4) As per Sec. 41, subscriber to
memorandum of association will be
members of incorporation notwithstanding
shares are not allotted to him, under such
a situation, the subscribers are members
but not shareholders.
Prospectus
 As per Sec. 2(36), any document
described or issued as prospectus and
includes any notice, circular,
advertisement or other document inviting
offers from the public for the subscription
or purchase of shares in or debentures of
a body corporate.

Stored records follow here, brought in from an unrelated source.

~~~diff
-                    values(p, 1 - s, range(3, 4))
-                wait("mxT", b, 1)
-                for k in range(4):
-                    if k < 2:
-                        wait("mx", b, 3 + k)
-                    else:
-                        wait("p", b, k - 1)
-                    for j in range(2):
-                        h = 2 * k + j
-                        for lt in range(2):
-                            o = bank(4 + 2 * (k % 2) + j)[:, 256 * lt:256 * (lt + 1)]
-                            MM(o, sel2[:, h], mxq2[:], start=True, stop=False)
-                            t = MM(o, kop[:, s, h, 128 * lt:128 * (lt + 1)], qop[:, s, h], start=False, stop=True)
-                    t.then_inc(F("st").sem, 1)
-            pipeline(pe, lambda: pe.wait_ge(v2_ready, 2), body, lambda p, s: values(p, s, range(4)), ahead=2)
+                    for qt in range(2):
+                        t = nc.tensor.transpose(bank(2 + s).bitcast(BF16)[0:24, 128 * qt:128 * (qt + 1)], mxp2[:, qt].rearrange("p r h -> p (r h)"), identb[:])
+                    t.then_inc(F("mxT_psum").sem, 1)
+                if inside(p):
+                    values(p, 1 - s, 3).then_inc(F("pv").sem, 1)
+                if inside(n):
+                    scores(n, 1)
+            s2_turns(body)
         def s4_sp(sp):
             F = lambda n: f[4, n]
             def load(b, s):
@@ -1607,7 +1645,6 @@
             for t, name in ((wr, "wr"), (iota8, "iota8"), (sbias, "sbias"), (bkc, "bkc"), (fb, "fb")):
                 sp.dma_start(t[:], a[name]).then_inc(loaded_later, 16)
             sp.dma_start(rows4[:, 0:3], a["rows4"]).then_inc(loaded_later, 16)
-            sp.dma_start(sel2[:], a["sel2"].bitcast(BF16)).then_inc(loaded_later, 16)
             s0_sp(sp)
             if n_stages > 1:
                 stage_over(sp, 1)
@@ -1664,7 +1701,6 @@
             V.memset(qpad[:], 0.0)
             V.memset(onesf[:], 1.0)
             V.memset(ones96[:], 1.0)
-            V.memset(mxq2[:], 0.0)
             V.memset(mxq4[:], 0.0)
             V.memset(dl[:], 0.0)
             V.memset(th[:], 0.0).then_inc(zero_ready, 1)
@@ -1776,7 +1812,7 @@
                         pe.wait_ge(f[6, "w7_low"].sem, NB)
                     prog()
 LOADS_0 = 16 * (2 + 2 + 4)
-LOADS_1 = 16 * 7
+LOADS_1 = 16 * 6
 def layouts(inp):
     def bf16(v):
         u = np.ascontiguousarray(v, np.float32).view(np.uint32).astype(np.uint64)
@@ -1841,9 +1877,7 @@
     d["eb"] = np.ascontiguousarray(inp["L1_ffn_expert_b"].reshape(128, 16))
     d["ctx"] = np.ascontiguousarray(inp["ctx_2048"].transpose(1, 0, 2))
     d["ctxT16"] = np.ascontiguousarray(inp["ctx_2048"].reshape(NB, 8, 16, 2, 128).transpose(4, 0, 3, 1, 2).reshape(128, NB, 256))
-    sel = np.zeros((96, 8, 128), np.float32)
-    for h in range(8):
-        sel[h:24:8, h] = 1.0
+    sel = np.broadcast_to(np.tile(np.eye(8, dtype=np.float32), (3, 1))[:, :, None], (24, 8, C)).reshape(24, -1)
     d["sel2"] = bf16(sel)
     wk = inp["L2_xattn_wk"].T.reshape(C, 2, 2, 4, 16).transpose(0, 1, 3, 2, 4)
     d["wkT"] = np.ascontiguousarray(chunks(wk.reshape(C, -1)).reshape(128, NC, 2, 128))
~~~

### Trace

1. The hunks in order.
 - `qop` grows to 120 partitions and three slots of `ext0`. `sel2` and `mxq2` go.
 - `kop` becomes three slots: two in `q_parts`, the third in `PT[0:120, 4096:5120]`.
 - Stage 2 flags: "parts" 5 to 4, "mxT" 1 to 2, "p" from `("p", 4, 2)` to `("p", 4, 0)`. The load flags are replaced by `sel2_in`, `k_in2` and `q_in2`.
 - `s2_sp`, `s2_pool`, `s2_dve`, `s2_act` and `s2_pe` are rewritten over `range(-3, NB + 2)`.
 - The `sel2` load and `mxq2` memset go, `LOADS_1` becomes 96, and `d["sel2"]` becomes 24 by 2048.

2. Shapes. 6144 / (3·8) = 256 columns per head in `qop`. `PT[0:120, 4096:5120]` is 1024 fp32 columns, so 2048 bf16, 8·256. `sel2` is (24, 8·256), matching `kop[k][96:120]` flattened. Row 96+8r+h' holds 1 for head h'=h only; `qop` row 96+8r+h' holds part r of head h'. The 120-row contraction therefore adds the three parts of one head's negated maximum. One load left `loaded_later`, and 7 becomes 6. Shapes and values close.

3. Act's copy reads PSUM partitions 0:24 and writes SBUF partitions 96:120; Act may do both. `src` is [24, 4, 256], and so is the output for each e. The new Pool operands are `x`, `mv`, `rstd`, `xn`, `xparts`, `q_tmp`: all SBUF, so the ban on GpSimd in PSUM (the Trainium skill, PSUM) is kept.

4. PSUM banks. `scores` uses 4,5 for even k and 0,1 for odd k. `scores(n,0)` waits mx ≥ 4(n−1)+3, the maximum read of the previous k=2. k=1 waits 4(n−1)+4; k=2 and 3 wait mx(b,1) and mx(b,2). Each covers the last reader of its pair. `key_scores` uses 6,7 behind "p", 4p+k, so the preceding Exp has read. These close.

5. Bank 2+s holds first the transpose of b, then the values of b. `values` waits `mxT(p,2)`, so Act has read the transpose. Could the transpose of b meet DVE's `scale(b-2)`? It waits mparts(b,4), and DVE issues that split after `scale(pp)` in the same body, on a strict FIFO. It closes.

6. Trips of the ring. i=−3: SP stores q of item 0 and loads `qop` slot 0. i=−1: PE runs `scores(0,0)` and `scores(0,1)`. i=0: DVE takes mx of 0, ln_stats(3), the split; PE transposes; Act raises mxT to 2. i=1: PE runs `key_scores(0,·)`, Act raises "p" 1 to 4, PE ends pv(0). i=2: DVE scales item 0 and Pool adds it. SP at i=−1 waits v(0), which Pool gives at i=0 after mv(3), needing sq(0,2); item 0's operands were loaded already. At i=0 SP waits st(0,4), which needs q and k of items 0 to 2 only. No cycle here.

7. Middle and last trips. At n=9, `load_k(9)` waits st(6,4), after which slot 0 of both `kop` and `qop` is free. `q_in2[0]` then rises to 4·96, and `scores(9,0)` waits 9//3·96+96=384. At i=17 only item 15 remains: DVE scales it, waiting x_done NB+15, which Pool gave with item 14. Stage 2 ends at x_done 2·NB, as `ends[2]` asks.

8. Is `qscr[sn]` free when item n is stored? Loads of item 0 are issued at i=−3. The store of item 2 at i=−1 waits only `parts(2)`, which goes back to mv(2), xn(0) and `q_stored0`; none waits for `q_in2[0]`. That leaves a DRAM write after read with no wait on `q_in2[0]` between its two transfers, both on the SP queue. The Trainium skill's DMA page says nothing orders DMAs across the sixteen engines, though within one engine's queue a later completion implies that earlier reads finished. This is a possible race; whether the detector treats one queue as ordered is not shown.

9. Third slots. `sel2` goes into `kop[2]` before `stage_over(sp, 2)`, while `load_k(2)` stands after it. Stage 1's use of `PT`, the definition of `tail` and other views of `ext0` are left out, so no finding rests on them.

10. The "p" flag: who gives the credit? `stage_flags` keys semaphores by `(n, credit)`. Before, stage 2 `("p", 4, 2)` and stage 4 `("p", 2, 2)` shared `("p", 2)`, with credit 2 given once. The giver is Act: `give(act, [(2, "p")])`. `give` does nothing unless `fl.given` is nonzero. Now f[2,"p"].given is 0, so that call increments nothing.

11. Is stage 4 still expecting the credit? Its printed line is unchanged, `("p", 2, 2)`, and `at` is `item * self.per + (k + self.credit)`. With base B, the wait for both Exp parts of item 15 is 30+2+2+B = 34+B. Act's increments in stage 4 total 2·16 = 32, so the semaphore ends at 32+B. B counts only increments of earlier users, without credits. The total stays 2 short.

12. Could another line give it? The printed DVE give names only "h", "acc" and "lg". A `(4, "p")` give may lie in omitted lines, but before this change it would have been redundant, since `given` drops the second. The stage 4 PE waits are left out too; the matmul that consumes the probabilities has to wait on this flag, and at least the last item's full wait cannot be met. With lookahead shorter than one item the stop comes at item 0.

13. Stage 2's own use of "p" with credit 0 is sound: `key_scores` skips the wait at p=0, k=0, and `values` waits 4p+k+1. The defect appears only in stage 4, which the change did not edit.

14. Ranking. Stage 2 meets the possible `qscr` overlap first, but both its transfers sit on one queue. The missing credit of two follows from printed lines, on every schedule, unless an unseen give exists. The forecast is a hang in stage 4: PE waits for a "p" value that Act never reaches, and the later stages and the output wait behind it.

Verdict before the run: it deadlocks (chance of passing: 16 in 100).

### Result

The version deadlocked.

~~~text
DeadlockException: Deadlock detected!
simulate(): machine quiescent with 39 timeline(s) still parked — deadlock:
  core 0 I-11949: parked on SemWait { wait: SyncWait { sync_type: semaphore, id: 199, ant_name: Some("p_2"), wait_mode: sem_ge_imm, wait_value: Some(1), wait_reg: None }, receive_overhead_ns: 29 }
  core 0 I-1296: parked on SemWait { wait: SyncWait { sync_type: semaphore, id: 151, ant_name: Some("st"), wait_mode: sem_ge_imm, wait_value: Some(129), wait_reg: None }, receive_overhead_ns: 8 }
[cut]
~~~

Thus, this is not only an
advertisement but may be a circular or
information.
 The criteria are
1) There should be invitation to subscribe for
shares, debentures or deposits.
2) It should be made to the public.
3) The prospectus must be dated and that
date is deemed to be the date of
publication of the prospectus.
 The prospectus normally contains three
parts-
A. General Information
1) Name, address, declarations, date of
issue, etc.
2) Capital Structure of the company –
authorised, issued, size, paid up, etc.
3) Terms of present issue.
4) Particulars of the issue – object – project
cost, etc.
5) Company Management and project –
Details of main object, growth, present
stage, location, promoters, stock market
details.
6) Particulars, litigations, risk perception,
etc.
B. Detailed information
1) Director, Auditors, Managers to issue and
their consent, etc.
2) Procedure, time schedule for allotment,
issue, etc.
3) Name and address of company, Secretary,
legal Advisor, Lead Managers, Auditors,
Bankers, Brokers, etc.
4) Report of Auditors of the company with
respect to its profit and losses and assets
and liabilities and dividends paid earlier.
5) Report of Accountants.
6) Minimum subscription, underwriting
aspects.
7) Place and time where documents may be
inspected.
C. Explanations of terms used
Expert’s consent to the issue of prospectus –
this expert may be an engineer,
accountant, valuer, etc. but they should be
unconnected with the formation or
management of the company.
The expert should give his consent to publish
in the prospectus – the analysis, etc.